The basic set up of The Lady Most Likely is that Hugh has spent so much time in his stables that he's failed to find a wife. After a near death experience, he asks his sister for assistance. This leads to a house party, which leads to romance. There is a bit too much story to deal with in The Lady Most Likely. Each of the couples have enough backstory to fill a book of their own, leaving the reader reluctant to move on to the next. (As a connected series, I think this would have been a stronger read.) I'd still recommend it - better too much investment in the characters than too little. Then the cliche kicks in. One of the ladies loves fashion. She loves fashion so much that when it came time to marry she sought out a man who loves fashion. A soft, faded, delicate sort of man with a small endowment and a vicious wit. The sort of man who likes to sit in corners and speak critically of those about him, but in the kindest of ways, and who ultimately eroded his wife's self image while doing so. The sort of man who dies young with his sobbing valet by his side.
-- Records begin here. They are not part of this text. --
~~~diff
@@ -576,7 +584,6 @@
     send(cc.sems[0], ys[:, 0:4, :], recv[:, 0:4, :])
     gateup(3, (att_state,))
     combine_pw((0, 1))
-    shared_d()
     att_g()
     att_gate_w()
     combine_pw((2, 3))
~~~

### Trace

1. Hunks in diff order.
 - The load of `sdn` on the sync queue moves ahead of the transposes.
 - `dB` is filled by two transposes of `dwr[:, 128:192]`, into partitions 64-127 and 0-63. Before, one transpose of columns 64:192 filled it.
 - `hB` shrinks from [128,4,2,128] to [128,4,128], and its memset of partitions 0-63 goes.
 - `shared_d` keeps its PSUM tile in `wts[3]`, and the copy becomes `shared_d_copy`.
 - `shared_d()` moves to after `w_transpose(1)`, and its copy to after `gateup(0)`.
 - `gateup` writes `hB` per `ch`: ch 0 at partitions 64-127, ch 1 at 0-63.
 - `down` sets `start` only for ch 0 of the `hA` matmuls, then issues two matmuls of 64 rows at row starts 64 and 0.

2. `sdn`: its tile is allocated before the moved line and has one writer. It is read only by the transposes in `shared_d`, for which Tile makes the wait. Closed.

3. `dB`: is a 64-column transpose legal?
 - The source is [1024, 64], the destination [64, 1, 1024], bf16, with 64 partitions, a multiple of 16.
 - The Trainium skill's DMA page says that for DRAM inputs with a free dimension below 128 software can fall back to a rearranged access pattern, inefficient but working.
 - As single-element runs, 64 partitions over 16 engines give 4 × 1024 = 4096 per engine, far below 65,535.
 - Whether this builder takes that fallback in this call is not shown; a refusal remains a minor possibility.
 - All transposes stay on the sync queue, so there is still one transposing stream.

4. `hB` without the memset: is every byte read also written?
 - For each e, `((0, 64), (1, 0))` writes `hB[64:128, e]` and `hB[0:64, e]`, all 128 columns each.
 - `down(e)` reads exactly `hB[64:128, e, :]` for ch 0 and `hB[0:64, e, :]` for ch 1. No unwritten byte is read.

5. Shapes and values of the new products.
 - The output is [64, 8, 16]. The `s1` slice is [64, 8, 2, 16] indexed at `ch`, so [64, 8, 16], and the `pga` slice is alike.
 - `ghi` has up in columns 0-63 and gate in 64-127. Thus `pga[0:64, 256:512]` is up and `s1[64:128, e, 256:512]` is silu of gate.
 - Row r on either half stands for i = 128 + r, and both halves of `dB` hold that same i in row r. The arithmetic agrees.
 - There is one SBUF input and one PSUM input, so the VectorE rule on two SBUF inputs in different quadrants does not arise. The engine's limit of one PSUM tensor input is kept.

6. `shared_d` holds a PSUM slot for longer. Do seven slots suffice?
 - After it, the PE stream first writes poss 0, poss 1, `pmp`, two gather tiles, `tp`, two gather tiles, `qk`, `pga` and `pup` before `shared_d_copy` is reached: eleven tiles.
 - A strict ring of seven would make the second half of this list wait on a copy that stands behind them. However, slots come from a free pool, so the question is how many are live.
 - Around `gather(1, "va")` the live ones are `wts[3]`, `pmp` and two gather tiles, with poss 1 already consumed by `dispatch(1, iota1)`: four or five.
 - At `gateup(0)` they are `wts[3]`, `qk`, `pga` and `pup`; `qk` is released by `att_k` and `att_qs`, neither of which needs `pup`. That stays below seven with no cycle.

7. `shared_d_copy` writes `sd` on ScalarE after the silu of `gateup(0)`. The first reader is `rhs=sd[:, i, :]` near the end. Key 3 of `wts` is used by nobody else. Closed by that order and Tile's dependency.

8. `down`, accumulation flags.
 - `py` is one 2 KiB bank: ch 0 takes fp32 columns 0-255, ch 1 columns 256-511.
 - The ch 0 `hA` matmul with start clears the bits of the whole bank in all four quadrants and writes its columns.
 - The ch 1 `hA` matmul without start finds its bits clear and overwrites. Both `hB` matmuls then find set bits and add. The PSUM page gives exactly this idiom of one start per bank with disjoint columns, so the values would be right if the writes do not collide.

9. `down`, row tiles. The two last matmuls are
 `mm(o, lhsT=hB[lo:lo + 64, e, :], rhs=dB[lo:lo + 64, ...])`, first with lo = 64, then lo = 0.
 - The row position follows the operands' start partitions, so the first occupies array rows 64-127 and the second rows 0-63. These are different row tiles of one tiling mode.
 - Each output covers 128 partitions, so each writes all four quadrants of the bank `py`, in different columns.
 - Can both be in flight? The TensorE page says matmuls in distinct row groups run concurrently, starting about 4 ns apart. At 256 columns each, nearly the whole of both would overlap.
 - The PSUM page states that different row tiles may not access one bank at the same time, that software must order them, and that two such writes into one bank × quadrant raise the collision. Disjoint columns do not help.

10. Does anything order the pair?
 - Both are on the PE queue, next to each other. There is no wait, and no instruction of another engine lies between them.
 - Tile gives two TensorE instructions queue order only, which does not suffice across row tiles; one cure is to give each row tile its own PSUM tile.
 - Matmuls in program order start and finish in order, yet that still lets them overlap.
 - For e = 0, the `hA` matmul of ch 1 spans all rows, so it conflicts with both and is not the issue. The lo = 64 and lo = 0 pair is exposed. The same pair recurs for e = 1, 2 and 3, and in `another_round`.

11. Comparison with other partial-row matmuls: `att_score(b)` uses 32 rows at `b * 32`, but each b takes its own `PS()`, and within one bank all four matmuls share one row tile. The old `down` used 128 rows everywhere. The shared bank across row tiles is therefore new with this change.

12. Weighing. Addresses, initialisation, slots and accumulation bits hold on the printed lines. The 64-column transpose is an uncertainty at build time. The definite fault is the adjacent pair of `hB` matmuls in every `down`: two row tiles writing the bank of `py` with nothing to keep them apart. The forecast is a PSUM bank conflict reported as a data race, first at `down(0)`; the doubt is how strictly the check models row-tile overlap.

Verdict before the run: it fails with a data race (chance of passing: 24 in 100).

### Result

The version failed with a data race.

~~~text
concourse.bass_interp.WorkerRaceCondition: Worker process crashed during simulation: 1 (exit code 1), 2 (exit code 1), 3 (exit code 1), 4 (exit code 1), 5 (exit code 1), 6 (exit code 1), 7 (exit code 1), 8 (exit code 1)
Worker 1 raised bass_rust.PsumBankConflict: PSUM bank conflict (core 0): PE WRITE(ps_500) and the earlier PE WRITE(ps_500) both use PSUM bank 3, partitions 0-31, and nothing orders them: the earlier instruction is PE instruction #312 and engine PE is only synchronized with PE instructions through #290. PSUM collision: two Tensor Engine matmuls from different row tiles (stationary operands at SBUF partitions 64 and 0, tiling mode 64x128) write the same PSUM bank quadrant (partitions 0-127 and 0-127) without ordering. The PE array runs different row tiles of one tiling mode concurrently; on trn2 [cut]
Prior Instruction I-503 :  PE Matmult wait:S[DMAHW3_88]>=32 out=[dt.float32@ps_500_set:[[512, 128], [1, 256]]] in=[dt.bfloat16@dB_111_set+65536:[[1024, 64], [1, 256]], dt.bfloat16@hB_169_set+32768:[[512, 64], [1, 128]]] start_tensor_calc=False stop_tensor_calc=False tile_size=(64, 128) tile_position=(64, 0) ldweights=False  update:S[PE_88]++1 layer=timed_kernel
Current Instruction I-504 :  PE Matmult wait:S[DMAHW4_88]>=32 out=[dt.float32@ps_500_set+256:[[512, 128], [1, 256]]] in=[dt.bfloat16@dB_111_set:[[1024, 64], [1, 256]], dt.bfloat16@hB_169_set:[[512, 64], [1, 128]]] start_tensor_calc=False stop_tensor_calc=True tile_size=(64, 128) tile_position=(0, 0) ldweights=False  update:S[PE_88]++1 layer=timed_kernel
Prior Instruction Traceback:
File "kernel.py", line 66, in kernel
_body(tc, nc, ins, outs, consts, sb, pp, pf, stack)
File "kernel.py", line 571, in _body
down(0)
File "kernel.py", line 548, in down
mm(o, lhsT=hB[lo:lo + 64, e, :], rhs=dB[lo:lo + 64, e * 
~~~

Is this 2010? Nearly 2011? Can we end this particular homophobic trope? Even when the gay character is not a villain, it still screams "How Gay Folks Are, God Love 'Em". I went from enjoying the book to tolerating it. By the time the valet's tear stained face is revealed I moved from tolerating the book to wanting to get away from it. Yes, I recognize that I am a small subset of the reading population but a love of fashion does not a homosexual make. A mean temperament does not a homosexual make. A slight build and a small (to borrow the author's words) "pump handle" does not a homosexual make. Roll all of those together, however, and you can make a tired homosexual side character cliche appear. (Hugh, obsessed with horses and unconcerned with women, makes a much more natural homosexual character than the deceased husband.)
Do homosexual men who fit this mold exist? Absolutely. While I have no idea what Christian Siriano looks like naked, I could picture him as the ex in question. The problem is that for so long ONLY this homosexual man has existed in romance. He is the Uncle Tom of the homosexual regency character. He is the racist cliche. To use him is to invite all the baggage of his past uses, to use him without other homosexual characters to counter him is to embrace that baggage. As a reader, encountering this minstrel show alongside the ever popular "It's so big, it won't fit!" sequence, I lose all interest in staying for more.
It is a shame, that this character tainted the read for me in a way I was unable to overcome by the book's end. The overall voice of the book is well done, the events are tied together nicely, the concept is strong. I would suggest The Lady Most Likely to anyone who finds the homosexual issue less aggravating than I do.